Roma, 29 giugno 2020- Un gruppo di uomini armati questa mattina ha preso d'assalto la Borsa di Karachi, la più grande città e capitale finanziaria del Pakistan. A riferirlo è la polizia della città, che ha fornito un bilancio provvisorio delle vittime: almeno 10 persone, inclusi i quattro assalitori, hanno perso la vita. Secondo la polizia, le altre vittime sono quattro guardie addette alla sicurezza, un poliziotto e un civile, e il capo della polizia Muqaddas Haider ha anche confermato "l'uccisione da parte delle Forze di sicurezza di tutti i quattro terroristi". Al momento dell'attacco nell'edificio ci sarebbero state più di mille persone.

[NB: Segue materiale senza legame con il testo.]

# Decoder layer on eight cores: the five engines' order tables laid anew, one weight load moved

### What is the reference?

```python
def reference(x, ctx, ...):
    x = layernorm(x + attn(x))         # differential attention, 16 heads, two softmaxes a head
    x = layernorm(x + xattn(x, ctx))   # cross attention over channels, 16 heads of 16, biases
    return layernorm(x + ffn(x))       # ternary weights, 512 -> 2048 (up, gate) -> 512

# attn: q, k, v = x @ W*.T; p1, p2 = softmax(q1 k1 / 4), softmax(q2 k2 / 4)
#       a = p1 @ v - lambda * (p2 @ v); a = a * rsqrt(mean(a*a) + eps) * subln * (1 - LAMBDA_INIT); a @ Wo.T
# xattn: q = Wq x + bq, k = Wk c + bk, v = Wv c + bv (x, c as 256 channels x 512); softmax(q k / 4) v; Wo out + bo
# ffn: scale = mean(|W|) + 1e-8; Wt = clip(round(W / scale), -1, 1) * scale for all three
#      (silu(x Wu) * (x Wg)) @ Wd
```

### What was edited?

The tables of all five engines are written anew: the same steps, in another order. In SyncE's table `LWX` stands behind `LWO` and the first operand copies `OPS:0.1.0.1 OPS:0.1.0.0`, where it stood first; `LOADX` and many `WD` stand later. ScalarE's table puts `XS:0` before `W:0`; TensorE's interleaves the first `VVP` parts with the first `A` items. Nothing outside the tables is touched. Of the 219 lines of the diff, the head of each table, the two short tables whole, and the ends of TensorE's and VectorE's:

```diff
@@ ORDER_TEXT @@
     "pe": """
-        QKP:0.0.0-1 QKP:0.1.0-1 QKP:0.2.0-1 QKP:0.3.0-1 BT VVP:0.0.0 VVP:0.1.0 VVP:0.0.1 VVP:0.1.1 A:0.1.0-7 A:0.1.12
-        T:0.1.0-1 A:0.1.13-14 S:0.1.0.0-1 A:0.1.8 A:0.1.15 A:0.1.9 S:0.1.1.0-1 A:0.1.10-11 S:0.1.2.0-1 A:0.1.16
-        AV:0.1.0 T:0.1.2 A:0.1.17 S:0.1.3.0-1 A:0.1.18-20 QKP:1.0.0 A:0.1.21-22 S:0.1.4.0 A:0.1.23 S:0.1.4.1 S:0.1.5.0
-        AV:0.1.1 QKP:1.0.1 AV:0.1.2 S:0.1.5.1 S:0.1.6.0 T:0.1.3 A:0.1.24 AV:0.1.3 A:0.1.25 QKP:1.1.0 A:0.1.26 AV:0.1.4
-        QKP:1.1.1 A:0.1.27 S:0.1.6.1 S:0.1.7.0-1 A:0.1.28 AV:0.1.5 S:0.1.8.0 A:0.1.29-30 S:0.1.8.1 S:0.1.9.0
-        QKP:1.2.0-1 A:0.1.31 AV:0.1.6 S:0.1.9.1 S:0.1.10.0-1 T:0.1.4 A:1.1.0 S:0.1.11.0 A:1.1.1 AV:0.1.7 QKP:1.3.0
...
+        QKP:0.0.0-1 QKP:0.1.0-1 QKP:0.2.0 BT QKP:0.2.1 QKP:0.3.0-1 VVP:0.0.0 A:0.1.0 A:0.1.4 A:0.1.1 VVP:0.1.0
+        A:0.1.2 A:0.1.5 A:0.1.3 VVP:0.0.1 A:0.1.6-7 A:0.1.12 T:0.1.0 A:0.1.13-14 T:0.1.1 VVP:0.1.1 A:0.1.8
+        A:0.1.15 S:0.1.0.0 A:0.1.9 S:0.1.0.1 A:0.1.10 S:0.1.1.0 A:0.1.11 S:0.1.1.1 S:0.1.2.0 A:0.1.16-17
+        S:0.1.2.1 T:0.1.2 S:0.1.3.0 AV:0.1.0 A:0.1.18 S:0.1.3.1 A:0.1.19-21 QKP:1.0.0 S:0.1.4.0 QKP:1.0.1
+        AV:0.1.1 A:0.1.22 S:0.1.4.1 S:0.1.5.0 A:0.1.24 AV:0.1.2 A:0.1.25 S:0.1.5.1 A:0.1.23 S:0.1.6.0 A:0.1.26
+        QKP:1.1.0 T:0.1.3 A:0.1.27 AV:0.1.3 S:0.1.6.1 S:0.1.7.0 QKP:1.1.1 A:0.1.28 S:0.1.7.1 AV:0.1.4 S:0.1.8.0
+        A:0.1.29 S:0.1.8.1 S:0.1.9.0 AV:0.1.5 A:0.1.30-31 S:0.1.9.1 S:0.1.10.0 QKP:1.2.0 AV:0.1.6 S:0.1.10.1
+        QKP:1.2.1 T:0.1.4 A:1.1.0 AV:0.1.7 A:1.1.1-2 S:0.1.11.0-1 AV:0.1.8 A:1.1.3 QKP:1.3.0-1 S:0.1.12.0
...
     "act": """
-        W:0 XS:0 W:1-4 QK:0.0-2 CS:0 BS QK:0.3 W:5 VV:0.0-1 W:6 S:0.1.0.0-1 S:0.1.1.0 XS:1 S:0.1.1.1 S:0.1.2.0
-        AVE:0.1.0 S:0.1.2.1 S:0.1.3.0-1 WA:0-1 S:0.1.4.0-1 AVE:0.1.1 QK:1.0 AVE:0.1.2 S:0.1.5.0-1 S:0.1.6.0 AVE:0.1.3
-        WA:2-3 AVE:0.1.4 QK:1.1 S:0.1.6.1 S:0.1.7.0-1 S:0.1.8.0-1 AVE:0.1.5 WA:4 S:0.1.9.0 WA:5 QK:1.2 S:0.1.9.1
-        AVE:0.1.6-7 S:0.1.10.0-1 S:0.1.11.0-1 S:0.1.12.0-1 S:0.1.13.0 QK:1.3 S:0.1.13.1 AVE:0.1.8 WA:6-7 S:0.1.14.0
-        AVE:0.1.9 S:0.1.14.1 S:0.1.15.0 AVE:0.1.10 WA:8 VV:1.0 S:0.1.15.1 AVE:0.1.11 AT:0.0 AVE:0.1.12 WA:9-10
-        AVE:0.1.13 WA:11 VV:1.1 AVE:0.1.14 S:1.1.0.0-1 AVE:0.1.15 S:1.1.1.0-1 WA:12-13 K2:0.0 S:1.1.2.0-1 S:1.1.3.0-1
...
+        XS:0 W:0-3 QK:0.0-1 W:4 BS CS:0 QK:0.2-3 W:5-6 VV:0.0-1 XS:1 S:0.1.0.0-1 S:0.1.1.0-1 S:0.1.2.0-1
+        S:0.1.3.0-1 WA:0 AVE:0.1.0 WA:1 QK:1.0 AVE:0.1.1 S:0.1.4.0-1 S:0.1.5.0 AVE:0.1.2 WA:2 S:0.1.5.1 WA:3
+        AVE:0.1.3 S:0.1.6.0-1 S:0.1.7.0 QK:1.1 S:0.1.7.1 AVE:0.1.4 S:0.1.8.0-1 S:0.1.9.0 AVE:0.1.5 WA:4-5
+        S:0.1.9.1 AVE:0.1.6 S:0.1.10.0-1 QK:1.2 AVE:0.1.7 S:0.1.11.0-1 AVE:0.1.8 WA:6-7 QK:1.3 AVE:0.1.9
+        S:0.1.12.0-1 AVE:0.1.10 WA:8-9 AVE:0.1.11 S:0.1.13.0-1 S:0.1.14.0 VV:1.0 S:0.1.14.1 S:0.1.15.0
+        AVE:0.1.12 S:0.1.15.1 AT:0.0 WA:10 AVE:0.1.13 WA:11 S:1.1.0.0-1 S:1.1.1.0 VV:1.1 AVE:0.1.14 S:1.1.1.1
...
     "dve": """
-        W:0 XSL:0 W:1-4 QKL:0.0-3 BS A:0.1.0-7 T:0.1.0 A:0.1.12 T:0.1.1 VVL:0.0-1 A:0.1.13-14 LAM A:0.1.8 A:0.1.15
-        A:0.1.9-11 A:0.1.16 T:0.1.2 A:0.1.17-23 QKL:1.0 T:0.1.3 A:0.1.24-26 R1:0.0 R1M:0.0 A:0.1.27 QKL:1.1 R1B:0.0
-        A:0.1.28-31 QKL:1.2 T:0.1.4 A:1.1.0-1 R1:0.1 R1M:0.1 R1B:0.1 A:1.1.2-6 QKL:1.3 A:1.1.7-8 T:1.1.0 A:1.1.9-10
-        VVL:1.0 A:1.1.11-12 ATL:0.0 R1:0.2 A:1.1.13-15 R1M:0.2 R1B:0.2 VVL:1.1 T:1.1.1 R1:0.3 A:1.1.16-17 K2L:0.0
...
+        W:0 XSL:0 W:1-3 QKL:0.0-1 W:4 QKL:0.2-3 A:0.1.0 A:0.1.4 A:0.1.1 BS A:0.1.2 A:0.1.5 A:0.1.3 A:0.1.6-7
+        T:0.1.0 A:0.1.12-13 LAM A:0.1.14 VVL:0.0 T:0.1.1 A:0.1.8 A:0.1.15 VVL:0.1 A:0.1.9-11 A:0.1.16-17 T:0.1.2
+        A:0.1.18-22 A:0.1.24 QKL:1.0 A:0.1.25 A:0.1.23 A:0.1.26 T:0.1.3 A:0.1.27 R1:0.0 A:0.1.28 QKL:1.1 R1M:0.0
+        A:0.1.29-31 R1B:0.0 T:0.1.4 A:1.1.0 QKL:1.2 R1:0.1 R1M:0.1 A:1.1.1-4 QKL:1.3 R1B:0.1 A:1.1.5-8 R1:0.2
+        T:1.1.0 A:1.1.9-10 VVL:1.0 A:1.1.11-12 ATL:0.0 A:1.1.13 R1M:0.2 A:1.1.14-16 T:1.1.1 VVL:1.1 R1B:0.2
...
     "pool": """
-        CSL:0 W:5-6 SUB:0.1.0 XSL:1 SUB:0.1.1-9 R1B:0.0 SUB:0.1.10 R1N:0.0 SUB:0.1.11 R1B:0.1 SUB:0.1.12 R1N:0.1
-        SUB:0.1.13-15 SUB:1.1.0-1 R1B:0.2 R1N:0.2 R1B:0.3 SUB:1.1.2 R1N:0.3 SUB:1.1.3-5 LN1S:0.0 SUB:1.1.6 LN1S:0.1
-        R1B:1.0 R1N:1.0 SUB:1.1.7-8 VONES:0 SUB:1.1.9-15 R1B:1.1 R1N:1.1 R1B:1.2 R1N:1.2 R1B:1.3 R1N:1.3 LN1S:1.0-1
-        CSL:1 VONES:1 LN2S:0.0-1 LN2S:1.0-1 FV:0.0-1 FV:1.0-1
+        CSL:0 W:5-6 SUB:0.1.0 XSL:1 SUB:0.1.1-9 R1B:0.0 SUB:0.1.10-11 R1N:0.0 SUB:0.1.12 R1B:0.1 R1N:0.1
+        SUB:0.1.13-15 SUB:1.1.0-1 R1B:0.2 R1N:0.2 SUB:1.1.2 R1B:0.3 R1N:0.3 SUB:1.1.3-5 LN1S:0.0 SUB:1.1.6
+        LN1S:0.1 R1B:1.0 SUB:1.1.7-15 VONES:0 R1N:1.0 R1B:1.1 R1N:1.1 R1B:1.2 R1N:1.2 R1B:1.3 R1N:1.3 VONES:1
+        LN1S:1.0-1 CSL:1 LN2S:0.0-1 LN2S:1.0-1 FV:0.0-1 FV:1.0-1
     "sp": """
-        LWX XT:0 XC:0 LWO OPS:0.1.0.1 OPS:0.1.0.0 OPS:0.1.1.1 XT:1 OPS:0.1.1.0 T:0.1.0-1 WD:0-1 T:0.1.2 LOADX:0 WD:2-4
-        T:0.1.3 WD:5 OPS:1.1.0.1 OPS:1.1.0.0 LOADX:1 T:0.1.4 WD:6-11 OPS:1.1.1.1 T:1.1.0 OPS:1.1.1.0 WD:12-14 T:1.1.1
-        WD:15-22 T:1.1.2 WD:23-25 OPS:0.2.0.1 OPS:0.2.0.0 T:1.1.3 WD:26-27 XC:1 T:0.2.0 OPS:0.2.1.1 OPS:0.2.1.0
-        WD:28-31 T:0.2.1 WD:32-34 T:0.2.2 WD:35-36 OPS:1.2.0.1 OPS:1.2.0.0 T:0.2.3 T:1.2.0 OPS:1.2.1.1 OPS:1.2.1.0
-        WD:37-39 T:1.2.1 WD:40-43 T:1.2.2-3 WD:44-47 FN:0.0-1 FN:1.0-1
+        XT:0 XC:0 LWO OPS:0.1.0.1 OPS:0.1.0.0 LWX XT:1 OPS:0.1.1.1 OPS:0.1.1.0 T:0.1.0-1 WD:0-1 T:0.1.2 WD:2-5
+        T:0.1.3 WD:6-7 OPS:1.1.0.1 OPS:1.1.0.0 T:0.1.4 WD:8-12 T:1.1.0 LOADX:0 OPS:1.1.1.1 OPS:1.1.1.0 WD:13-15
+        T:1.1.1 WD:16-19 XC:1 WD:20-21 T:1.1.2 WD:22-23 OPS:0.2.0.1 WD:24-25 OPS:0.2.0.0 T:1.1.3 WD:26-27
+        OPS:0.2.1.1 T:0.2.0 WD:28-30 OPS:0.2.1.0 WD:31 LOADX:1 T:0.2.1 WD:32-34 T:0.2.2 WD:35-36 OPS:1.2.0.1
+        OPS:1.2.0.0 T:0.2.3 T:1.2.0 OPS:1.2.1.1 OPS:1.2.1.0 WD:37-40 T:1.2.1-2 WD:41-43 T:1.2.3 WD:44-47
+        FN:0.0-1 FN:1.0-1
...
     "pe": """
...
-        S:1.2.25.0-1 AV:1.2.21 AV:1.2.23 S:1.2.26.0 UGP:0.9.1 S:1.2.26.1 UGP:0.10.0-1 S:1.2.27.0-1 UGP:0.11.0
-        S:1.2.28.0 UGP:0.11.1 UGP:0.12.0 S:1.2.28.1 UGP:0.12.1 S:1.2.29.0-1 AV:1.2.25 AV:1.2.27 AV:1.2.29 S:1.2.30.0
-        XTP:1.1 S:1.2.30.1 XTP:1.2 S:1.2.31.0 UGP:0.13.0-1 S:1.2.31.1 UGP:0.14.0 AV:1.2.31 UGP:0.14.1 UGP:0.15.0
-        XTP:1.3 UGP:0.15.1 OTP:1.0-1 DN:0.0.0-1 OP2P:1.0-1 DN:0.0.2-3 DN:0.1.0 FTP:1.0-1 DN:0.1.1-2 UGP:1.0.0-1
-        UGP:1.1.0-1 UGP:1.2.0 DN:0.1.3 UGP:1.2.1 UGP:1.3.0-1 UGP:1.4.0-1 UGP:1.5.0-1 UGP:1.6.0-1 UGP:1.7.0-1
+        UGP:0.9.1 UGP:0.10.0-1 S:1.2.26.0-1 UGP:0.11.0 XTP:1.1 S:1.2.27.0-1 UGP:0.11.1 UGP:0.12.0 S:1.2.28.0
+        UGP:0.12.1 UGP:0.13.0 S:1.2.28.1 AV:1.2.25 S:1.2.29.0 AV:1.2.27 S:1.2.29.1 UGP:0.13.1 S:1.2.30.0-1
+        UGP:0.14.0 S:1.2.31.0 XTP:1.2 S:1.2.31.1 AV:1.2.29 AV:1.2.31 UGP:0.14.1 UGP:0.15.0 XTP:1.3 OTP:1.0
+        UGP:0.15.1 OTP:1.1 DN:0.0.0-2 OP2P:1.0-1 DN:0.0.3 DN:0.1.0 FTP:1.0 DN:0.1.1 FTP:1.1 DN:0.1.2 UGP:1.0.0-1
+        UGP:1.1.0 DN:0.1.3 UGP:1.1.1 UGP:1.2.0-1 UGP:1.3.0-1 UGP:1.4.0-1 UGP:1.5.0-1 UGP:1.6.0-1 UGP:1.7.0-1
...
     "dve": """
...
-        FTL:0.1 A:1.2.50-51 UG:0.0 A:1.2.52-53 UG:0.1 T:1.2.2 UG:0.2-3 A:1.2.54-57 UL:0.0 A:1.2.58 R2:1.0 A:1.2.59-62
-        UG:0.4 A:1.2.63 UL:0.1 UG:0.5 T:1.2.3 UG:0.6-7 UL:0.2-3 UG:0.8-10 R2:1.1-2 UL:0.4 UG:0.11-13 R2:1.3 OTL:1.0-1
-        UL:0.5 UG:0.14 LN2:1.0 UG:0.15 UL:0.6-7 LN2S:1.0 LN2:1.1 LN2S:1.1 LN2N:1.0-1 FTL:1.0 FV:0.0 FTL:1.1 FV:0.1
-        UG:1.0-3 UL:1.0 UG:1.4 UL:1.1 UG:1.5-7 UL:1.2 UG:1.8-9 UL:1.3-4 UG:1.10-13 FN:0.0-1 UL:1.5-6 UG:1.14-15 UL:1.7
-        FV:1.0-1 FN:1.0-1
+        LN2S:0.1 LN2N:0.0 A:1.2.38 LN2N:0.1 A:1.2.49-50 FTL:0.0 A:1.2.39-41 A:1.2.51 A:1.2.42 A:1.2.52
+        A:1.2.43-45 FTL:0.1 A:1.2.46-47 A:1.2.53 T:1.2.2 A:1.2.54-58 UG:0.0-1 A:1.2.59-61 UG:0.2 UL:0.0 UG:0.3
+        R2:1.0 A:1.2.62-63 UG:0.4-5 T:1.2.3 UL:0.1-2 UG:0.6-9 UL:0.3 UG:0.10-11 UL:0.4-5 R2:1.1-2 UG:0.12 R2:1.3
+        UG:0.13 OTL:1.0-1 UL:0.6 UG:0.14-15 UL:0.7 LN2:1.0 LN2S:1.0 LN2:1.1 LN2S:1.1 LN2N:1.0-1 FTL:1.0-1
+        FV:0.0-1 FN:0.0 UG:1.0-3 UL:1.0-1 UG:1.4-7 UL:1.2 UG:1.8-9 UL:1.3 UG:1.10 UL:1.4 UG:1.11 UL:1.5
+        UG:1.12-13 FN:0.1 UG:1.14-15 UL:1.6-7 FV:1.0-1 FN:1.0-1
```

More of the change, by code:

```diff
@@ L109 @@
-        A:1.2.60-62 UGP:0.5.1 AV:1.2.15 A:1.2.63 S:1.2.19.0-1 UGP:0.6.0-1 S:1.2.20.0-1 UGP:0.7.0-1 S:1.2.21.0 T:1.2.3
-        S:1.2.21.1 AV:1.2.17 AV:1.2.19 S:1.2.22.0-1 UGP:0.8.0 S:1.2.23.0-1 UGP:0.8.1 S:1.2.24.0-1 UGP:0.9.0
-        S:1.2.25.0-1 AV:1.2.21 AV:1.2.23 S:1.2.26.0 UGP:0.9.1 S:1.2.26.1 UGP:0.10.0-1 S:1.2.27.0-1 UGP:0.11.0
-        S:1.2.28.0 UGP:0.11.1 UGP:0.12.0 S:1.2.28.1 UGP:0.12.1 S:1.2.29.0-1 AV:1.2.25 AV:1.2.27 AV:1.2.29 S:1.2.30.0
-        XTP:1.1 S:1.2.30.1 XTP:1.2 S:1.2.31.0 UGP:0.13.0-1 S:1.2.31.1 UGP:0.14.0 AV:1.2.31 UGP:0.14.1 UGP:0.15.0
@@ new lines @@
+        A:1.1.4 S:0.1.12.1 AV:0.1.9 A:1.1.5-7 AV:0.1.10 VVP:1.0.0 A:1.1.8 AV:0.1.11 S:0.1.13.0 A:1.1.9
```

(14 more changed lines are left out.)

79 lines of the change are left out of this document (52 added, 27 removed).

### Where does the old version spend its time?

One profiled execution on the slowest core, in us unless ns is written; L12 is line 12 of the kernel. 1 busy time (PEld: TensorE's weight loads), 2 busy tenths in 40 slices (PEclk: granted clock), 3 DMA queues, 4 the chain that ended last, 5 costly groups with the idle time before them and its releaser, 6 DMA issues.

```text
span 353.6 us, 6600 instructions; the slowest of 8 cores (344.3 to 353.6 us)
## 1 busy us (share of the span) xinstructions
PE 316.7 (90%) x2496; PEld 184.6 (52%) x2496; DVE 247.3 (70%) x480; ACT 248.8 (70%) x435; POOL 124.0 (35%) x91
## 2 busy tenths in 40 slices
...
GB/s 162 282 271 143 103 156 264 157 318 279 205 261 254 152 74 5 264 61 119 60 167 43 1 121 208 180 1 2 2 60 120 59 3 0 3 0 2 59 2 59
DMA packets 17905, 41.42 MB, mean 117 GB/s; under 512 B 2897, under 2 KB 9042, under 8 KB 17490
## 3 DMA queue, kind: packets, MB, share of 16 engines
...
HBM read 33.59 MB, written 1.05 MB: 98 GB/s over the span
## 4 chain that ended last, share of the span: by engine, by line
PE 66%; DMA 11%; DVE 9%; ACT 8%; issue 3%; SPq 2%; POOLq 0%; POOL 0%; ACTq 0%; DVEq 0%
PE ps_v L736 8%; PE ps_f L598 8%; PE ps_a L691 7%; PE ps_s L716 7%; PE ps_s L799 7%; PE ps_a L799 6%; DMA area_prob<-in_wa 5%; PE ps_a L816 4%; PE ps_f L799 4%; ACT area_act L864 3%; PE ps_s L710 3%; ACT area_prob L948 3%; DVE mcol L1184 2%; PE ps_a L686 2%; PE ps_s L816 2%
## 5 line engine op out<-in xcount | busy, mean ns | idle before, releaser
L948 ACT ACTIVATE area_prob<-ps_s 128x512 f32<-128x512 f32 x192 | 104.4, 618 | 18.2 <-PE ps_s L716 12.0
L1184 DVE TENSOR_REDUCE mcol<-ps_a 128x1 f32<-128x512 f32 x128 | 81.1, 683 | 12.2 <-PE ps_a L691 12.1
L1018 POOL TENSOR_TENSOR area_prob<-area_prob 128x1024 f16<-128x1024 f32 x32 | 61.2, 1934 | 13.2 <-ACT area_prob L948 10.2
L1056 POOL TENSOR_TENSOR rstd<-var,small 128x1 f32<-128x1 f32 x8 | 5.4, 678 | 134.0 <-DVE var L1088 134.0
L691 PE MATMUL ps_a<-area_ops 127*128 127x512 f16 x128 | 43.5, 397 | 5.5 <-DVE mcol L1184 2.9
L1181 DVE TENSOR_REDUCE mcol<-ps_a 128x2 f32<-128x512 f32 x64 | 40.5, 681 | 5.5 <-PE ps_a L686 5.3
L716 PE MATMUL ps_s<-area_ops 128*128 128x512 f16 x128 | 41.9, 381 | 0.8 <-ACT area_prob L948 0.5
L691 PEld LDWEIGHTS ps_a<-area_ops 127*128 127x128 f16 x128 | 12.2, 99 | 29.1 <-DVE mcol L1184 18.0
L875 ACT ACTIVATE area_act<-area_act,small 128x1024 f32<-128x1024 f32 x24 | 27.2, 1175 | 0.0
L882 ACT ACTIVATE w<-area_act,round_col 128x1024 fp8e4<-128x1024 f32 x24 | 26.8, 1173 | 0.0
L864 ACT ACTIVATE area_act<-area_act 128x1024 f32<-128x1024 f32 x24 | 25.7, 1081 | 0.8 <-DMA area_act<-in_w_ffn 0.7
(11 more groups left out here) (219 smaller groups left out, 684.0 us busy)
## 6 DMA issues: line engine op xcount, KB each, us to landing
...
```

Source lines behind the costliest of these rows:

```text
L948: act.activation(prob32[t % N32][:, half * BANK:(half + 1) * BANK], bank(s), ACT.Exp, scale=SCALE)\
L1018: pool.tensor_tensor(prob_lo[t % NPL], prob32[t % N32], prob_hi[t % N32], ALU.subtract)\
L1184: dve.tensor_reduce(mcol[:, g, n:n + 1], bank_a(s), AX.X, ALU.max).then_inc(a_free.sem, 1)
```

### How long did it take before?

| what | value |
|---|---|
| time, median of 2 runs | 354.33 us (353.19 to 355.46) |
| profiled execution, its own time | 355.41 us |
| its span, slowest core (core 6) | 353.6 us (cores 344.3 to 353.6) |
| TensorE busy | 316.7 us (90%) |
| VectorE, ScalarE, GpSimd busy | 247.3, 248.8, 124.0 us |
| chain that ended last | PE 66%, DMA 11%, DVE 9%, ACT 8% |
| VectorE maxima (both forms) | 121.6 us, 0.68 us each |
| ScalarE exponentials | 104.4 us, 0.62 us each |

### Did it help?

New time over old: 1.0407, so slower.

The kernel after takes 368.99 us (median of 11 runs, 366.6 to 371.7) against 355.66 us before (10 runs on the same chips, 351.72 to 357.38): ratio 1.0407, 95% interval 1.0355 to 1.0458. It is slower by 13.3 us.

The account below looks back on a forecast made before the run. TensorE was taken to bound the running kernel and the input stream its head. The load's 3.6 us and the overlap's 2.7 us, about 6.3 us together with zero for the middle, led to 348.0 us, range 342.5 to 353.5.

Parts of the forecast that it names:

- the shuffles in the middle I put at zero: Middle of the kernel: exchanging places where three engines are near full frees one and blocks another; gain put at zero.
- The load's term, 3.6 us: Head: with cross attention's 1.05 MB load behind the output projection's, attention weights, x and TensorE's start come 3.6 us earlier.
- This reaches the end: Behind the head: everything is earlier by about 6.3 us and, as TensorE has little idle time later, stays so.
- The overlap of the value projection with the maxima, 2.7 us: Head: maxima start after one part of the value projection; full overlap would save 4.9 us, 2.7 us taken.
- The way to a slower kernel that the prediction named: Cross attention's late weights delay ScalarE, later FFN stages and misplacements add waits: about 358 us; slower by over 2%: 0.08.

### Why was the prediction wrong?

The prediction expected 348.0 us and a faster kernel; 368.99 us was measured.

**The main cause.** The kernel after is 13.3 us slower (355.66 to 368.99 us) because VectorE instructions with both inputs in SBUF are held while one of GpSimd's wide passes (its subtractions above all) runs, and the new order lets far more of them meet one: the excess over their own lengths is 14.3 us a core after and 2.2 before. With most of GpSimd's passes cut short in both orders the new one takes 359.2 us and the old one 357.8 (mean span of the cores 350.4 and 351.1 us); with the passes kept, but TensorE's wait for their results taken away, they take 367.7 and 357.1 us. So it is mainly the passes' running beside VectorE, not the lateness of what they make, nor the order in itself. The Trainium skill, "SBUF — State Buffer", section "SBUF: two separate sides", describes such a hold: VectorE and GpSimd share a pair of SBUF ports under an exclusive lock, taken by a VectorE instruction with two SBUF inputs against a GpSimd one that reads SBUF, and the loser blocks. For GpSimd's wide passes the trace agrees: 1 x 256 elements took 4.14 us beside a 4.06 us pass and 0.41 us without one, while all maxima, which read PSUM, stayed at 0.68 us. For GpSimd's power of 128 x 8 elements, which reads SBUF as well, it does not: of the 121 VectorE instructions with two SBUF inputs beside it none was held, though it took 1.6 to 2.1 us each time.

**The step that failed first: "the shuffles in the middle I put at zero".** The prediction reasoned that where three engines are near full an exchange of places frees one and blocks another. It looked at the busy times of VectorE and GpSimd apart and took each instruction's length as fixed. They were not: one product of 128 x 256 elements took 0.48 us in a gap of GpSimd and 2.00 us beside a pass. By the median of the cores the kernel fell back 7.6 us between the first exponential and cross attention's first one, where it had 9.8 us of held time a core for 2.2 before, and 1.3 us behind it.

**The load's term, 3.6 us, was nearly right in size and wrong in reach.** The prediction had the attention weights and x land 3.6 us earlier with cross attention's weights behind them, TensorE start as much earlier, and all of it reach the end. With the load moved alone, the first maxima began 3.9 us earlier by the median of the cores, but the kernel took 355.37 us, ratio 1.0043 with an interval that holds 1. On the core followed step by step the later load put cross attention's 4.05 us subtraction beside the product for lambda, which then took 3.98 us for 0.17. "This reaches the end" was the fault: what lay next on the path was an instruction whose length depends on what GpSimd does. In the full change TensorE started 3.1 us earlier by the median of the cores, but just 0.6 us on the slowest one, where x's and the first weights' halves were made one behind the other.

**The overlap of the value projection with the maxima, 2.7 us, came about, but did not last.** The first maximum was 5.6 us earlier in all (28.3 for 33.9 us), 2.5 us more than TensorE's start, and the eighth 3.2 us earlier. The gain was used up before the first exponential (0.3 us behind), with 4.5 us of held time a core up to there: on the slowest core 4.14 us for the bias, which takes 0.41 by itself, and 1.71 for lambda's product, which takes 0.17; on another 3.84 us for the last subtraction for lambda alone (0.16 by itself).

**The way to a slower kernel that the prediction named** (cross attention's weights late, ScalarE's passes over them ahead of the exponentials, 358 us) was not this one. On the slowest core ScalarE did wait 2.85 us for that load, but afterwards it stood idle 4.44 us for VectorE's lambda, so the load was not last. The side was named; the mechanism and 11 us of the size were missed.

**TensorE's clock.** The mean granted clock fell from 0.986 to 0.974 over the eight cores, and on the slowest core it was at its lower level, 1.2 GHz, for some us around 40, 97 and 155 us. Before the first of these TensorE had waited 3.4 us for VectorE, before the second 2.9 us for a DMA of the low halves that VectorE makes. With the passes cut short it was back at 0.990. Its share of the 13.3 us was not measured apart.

Gli uomini erano arrivati a bordo di una Toyota Corolla grigio-argento e hanno fatto irruzione nell'atrio della Borsa intorno alle 9 ora locale, sparando e lanciando granate. Il Bla ha reso noto che membri della Brigata Majeed "hanno condotto l'attacco nel quale si sono sacrificati" contro la Borsa di Karachi e il gruppo ha anche reso noti i nomi dei terroristi impiegati nell'azione. "Stiamo verificando la loro identità", ha detto nel corso di una conferenza stampa il generale Umar Bukhari, capo dei Rangers pachistani, confermando la rivendicazione e rivelando che il commando, "eliminato in otto minuti", avrebbe voluto prendere in ostaggio alcune persone. I terroristi erano armati di Ak47, bombe a mano e avevano ingenti quantità di munizioni.  Nel 2018, il Bla aveva già tentato di assaltare il consolato cinese a Karachi, provocando la morte di quattro persone, mentre lo scorso anno aveva attaccato un hotel a cinque stelle di Gwadar, nel Baluchistan, frequentato da investitori cinesi e parte di un progetto miliardario cinese, contri cui si oppongono i separatisti.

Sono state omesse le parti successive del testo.